Records shown >>

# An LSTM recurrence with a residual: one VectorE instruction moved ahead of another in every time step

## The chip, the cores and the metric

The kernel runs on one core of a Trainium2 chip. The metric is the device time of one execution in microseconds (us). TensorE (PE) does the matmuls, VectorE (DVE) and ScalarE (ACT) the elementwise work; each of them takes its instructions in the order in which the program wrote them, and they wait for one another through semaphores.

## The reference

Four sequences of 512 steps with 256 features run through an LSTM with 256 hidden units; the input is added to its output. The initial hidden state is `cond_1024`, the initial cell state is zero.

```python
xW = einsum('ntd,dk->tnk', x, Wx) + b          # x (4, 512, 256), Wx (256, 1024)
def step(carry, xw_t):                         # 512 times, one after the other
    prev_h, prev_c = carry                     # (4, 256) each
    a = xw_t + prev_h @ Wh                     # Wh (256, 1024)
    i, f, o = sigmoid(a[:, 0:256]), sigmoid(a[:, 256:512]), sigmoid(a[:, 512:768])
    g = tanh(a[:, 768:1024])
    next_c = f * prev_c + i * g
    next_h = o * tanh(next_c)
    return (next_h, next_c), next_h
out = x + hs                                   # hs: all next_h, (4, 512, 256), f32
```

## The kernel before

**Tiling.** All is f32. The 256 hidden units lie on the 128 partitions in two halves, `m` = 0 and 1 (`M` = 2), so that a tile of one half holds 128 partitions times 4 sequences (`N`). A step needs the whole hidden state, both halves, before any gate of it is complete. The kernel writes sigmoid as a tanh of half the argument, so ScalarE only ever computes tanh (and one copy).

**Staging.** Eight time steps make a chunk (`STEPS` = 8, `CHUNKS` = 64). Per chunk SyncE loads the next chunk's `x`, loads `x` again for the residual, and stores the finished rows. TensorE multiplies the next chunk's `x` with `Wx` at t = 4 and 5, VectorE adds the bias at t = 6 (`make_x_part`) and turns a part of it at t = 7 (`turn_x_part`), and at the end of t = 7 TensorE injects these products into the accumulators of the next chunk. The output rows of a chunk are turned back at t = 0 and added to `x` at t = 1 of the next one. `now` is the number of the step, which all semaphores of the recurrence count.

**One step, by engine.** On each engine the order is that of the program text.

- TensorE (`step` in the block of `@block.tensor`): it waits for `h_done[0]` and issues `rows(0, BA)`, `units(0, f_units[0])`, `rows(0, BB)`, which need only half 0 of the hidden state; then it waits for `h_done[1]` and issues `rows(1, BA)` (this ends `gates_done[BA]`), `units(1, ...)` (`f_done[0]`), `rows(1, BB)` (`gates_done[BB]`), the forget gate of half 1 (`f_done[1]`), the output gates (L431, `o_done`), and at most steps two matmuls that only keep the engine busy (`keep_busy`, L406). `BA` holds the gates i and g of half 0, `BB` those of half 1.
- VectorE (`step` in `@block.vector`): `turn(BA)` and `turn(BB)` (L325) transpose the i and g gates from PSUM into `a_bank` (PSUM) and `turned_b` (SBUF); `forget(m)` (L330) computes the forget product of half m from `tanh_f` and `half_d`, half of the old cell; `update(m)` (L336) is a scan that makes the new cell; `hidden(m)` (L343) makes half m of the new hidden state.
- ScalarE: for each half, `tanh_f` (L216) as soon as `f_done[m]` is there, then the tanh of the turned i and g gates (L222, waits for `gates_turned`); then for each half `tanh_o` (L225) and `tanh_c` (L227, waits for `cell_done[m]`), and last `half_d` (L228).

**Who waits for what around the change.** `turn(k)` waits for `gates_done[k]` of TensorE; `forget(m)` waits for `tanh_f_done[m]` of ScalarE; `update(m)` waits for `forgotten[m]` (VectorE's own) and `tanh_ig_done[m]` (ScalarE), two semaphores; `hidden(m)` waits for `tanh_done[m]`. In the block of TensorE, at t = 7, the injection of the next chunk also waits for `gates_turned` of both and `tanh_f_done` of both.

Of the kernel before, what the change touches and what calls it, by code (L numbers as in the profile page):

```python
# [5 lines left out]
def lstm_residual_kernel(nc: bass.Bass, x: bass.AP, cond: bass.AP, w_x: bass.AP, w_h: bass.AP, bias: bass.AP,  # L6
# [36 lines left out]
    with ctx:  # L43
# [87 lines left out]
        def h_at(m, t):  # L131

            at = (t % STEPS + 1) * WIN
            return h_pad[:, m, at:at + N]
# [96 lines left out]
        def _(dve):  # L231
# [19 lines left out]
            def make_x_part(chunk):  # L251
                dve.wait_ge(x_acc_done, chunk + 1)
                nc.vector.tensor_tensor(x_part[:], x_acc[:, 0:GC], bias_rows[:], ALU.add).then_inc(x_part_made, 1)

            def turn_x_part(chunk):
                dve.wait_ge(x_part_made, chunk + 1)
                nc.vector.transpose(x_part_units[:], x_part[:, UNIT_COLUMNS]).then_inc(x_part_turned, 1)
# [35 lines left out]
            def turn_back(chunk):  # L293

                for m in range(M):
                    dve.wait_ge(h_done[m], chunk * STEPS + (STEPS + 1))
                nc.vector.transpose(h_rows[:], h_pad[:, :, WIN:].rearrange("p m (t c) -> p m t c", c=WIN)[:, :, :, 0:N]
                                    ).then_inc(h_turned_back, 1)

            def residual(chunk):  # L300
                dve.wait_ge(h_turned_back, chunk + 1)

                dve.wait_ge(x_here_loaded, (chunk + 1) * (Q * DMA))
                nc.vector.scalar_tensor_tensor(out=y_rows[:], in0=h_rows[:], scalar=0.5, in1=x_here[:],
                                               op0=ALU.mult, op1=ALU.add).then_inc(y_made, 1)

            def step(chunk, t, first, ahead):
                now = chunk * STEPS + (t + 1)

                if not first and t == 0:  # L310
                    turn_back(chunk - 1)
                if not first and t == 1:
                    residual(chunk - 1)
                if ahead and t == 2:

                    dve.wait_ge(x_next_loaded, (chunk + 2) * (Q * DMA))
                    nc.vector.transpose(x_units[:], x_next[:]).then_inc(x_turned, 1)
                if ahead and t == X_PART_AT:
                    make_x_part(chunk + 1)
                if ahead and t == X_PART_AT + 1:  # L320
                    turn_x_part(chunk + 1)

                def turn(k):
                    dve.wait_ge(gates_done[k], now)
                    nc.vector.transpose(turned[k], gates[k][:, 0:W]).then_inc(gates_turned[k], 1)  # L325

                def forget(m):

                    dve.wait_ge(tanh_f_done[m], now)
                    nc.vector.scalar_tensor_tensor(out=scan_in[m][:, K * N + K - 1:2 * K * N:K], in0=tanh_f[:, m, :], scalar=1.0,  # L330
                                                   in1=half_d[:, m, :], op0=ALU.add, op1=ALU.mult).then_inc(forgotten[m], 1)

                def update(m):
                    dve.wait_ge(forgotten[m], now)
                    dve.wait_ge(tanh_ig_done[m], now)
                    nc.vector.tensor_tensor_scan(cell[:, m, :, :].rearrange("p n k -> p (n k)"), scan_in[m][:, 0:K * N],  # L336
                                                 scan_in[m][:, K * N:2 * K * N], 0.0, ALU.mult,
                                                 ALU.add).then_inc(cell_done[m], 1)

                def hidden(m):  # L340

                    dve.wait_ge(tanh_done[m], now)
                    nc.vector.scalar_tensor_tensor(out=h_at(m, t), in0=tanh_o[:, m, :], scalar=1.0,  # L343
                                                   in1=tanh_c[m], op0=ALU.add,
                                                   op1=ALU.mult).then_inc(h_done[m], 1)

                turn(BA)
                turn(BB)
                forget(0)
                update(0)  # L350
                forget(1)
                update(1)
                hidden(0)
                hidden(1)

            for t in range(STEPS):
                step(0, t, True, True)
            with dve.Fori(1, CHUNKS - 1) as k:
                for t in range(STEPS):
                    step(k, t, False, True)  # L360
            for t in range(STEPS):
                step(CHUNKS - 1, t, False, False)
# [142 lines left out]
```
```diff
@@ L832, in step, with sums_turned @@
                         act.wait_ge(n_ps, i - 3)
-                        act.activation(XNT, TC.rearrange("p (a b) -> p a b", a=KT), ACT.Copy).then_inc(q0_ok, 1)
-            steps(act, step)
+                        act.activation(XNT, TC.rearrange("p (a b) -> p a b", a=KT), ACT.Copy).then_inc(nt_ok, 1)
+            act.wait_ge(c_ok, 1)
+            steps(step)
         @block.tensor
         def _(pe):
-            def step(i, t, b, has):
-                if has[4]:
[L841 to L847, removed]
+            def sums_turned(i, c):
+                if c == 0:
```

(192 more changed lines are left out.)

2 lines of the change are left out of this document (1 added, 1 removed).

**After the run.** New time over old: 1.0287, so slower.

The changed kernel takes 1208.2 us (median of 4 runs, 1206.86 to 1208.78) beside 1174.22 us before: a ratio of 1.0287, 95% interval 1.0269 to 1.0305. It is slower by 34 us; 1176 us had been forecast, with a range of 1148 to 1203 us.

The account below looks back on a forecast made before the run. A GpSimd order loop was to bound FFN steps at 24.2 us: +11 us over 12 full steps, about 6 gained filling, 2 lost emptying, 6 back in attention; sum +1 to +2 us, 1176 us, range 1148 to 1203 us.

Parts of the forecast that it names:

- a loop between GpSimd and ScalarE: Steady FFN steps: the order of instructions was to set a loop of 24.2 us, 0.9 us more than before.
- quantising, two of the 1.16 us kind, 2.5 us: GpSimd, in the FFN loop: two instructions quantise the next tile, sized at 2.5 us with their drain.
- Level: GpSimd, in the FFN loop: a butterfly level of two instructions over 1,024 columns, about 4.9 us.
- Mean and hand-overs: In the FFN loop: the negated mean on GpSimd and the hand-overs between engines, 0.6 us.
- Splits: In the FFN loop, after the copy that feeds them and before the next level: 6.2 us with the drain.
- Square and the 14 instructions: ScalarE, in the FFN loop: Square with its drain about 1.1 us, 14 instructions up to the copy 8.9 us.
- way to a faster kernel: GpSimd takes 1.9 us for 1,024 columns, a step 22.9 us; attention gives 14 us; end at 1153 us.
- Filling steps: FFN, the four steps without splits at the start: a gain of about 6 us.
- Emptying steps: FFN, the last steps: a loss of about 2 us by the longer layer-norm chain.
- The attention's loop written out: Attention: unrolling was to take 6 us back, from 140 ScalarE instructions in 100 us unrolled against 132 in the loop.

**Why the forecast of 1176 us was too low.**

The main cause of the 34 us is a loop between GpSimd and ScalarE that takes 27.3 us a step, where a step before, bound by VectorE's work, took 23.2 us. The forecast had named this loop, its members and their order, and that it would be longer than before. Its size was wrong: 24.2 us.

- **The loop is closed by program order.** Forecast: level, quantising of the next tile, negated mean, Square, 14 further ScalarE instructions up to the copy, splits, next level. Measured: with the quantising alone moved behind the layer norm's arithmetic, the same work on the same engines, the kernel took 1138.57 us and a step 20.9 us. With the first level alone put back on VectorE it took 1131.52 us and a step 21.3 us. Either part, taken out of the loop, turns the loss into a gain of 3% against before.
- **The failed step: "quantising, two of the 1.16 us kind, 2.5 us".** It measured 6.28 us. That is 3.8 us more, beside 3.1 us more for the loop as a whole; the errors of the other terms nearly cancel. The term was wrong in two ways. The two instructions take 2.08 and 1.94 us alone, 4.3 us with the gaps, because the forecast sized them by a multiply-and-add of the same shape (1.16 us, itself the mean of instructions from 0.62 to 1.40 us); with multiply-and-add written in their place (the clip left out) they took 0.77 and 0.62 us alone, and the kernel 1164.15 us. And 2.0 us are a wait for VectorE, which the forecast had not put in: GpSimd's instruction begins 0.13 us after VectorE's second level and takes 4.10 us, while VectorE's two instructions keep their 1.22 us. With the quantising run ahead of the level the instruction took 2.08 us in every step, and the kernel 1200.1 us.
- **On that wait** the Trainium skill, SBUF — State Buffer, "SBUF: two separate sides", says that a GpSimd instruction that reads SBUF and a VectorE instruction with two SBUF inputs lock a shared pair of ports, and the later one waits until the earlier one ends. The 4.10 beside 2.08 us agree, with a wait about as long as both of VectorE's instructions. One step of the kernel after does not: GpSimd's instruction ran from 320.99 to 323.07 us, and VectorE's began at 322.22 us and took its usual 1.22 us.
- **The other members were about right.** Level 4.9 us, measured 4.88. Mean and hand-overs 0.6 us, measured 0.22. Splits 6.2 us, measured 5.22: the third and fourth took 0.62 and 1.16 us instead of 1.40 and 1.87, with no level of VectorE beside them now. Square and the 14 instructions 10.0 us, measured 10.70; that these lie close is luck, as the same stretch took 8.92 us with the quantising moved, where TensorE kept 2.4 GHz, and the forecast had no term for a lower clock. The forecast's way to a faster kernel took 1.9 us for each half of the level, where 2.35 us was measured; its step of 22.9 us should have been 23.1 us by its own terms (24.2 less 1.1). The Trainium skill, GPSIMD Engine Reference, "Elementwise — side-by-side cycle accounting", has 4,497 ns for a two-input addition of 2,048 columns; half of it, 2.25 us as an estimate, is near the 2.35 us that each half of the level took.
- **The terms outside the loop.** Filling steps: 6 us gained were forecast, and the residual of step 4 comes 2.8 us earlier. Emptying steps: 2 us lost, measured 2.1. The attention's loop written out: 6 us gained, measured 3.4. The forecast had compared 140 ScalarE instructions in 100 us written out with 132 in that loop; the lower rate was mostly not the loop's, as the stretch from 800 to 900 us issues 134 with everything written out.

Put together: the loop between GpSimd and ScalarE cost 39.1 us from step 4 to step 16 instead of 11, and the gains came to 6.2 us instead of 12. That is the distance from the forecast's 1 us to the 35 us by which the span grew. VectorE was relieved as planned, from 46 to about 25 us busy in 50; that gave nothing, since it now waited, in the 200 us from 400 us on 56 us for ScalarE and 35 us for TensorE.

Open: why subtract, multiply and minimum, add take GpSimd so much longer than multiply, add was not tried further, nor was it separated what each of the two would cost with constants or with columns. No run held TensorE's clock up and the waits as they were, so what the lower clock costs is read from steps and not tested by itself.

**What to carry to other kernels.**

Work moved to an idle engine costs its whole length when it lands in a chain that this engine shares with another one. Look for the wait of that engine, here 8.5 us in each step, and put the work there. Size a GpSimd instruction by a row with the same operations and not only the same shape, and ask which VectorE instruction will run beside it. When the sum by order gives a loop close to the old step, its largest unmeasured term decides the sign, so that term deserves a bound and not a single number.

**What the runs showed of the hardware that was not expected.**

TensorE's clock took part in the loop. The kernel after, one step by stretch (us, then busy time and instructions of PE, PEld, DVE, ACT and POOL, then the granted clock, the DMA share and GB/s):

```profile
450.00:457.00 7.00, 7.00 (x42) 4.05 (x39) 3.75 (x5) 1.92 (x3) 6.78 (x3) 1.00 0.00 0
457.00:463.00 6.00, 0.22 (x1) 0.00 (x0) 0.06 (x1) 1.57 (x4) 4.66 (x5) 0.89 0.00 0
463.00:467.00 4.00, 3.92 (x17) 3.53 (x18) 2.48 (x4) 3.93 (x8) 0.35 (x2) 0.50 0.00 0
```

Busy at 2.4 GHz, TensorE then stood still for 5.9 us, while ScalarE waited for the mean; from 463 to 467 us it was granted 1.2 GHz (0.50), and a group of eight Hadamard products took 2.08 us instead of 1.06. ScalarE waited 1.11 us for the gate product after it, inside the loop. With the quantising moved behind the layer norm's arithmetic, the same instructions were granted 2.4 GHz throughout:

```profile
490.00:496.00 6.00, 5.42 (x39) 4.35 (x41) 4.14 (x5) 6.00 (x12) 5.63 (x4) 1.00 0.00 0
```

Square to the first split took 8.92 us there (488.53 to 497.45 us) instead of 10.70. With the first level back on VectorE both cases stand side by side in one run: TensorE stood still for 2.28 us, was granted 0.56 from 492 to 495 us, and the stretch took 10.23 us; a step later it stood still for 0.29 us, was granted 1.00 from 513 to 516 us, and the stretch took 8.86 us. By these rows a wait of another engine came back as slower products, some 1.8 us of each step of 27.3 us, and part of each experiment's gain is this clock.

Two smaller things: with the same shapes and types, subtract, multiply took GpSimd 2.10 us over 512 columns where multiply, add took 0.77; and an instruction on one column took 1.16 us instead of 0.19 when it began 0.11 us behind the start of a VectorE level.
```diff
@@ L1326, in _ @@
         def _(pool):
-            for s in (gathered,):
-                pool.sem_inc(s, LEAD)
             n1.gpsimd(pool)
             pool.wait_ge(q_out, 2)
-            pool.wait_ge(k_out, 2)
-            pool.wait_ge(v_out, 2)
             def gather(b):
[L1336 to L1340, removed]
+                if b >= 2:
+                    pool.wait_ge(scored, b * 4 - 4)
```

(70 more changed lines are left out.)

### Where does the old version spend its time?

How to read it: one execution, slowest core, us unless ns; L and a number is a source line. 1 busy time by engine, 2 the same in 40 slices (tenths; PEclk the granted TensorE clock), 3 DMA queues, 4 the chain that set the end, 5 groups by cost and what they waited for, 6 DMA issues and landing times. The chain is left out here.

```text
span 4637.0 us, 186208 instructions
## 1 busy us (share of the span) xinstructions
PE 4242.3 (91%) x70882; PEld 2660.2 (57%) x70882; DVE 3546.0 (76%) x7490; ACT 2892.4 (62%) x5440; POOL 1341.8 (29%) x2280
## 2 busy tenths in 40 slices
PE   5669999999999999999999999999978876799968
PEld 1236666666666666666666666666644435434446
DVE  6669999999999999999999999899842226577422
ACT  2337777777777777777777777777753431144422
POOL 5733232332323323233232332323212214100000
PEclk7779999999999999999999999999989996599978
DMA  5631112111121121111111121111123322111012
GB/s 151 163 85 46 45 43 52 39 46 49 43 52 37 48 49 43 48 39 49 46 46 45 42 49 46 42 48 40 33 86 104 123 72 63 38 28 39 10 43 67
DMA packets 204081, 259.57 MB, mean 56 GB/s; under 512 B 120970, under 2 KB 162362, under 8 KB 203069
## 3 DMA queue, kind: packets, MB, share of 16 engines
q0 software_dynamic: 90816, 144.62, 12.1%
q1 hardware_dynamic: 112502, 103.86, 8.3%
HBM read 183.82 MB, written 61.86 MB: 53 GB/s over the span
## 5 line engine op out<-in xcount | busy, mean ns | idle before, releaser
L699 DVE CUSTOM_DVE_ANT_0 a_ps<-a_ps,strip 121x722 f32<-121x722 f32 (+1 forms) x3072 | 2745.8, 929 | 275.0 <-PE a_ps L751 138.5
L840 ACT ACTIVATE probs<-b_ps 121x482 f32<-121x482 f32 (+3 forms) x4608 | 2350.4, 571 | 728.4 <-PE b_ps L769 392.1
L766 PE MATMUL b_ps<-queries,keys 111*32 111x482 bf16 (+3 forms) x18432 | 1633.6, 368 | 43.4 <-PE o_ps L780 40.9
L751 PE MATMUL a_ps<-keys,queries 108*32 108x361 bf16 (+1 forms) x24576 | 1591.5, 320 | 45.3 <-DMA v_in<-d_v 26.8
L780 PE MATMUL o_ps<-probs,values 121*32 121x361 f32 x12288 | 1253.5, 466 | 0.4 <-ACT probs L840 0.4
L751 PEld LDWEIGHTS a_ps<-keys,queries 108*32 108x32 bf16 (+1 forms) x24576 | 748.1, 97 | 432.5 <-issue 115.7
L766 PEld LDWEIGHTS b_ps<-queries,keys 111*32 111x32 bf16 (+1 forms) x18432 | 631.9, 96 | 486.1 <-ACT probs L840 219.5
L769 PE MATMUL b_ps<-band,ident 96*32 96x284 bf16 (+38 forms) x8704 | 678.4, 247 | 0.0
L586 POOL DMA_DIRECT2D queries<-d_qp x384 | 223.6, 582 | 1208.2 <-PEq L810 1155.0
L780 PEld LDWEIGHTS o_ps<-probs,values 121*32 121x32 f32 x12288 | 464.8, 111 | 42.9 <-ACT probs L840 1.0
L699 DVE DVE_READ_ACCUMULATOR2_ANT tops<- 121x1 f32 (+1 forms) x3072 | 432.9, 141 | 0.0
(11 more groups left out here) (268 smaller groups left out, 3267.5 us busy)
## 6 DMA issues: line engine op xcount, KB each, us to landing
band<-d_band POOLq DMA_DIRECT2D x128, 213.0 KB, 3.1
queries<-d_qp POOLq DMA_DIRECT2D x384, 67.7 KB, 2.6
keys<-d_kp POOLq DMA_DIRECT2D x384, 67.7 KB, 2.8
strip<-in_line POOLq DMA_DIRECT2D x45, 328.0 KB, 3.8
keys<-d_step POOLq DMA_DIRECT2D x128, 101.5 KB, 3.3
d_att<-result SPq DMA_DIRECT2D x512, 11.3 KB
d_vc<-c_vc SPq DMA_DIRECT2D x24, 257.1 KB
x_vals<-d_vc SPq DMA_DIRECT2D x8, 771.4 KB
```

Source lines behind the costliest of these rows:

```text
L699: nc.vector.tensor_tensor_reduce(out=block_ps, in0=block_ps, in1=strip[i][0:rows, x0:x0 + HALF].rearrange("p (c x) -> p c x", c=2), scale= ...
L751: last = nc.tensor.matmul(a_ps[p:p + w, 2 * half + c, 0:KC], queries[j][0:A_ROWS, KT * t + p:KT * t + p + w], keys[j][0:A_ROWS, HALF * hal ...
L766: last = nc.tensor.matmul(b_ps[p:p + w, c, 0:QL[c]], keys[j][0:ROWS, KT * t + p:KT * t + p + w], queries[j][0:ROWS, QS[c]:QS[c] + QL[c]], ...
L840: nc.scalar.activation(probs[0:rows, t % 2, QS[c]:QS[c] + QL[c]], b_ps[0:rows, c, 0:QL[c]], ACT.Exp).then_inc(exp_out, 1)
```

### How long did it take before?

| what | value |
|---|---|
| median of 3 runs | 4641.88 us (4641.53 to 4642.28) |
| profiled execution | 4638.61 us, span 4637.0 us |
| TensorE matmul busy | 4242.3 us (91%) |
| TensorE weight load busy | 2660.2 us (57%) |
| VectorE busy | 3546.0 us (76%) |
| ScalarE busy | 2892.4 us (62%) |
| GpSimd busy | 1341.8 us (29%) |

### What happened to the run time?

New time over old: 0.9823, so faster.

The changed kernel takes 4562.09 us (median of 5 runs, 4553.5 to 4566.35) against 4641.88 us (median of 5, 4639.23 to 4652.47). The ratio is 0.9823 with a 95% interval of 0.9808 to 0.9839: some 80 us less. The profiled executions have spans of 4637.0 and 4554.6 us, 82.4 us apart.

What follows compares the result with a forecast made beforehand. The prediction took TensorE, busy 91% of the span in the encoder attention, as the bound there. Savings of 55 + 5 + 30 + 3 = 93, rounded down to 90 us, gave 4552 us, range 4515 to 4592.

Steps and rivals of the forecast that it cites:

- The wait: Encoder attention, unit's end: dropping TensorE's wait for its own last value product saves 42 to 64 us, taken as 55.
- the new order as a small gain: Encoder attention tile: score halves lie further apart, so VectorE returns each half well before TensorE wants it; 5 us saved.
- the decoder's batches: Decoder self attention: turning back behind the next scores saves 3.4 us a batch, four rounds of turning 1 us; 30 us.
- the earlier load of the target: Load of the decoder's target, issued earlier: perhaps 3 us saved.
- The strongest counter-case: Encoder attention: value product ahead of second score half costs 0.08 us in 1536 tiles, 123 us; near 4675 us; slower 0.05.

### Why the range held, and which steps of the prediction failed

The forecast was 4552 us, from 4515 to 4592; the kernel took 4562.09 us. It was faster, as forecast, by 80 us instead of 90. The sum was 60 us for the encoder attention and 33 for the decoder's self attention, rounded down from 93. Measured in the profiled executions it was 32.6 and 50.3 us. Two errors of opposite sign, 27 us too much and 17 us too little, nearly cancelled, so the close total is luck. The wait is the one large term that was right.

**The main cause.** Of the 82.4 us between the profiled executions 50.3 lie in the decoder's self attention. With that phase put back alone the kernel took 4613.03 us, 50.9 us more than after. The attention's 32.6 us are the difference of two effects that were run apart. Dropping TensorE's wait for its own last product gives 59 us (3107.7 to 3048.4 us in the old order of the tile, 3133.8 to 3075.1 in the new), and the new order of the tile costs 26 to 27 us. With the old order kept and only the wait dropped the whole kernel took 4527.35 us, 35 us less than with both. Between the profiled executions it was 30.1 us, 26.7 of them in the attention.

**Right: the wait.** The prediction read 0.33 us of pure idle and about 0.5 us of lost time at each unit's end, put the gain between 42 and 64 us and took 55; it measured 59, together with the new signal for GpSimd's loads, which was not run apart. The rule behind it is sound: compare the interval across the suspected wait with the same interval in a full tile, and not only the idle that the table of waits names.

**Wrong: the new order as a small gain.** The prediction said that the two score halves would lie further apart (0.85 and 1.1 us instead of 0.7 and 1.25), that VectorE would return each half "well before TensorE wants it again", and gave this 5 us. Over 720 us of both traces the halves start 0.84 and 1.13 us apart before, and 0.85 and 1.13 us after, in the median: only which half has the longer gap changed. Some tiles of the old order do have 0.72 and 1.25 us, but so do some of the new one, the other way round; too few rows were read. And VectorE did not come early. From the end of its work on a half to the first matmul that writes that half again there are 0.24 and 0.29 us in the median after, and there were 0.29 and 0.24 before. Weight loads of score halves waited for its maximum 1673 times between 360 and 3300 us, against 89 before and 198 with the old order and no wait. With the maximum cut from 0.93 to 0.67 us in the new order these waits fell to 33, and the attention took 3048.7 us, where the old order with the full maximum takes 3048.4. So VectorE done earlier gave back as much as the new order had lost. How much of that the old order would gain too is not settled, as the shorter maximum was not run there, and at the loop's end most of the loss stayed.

Work item >>
Look through the entries above, and wherever a line holds the word "drain", copy it.

Solved problem >>
- quantising, two of the 1.16 us kind, 2.5 us: GpSimd, in the FFN loop: two instructions quantise the next tile, sized at 2.5 us with their drain.
- Splits: In the FFN loop, after the copy that feeds them and before the next level: 6.2 us with the drain.
- Square and the 14 instructions: ScalarE, in the FFN loop: Square with its drain about 1.1 us, 14 instructions up to the copy 8.9 us.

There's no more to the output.